__PROVIDED INFORMATION__
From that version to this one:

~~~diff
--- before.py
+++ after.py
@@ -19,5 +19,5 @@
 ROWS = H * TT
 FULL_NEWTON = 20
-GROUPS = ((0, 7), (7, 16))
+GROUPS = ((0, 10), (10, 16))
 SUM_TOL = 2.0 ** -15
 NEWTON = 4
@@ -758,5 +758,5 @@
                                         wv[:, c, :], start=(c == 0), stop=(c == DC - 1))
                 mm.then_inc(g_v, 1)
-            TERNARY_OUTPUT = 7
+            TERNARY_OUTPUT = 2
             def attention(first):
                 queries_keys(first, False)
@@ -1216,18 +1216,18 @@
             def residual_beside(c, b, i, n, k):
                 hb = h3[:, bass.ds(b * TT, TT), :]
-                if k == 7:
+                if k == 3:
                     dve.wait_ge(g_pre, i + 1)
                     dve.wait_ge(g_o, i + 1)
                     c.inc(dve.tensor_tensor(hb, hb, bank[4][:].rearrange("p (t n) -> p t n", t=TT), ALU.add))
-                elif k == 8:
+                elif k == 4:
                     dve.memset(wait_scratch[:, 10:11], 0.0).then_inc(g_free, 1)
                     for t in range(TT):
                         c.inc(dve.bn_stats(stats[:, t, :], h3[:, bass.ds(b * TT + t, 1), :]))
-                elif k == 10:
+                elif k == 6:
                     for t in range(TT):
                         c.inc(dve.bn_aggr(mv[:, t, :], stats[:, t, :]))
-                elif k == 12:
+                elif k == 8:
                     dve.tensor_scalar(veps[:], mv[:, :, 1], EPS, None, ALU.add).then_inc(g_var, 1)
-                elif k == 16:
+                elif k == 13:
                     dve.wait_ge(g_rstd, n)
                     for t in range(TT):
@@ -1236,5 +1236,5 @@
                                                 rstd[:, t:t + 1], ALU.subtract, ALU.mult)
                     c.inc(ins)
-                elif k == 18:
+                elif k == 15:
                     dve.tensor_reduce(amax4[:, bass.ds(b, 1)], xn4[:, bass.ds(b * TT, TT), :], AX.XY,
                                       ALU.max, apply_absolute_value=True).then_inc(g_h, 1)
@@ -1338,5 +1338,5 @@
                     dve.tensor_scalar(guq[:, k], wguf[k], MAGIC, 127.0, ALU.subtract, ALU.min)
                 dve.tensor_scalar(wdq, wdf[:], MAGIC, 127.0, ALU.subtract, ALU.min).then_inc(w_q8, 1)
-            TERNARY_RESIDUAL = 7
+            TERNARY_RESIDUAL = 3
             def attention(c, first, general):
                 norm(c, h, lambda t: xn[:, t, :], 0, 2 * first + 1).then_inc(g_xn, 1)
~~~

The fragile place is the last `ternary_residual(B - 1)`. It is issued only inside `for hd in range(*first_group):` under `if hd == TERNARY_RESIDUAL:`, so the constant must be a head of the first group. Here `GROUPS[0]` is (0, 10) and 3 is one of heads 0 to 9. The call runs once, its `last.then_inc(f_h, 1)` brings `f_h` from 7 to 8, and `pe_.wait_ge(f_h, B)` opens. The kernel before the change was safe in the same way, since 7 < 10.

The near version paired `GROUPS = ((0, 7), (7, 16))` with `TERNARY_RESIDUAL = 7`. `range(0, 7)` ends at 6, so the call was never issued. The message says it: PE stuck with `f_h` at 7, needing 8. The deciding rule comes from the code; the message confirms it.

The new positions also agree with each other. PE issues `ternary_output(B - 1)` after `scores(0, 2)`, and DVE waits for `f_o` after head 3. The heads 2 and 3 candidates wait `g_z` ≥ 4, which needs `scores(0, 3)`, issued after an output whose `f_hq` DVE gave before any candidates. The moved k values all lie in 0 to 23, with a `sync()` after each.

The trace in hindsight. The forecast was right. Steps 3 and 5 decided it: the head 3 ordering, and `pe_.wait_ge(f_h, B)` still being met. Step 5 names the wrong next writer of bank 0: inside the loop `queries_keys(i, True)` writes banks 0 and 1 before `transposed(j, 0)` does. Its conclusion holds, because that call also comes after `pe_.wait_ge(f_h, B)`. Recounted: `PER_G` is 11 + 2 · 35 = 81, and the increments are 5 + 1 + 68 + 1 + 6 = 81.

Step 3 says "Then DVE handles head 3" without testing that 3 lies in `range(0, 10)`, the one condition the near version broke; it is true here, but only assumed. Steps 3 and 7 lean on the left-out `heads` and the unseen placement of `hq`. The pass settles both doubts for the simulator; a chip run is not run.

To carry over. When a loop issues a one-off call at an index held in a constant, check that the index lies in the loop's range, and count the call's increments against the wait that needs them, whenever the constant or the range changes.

__TASK DESCRIPTION__
Could you find every line in the records above that contains the word "comes" and copy it?

__EXERCISE ANSWER__
The near version paired `GROUPS = ((0, 7), (7, 16))` with `TERNARY_RESIDUAL = 7`. `range(0, 7)` ends at 6, so the call was never issued. The message says it: PE stuck with `f_h` at 7, needing 8. The deciding rule comes from the code; the message confirms it.
The trace in hindsight. The forecast was right. Steps 3 and 5 decided it: the head 3 ordering, and `pe_.wait_ge(f_h, B)` still being met. Step 5 names the wrong next writer of bank 0: inside the loop `queries_keys(i, True)` writes banks 0 and 1 before `transposed(j, 0)` does. Its conclusion holds, because that call also comes after `pe_.wait_ge(f_h, B)`. Recounted: `PER_G` is 11 + 2 · 35 = 81, and the increments are 5 + 1 + 68 + 1 + 6 = 81.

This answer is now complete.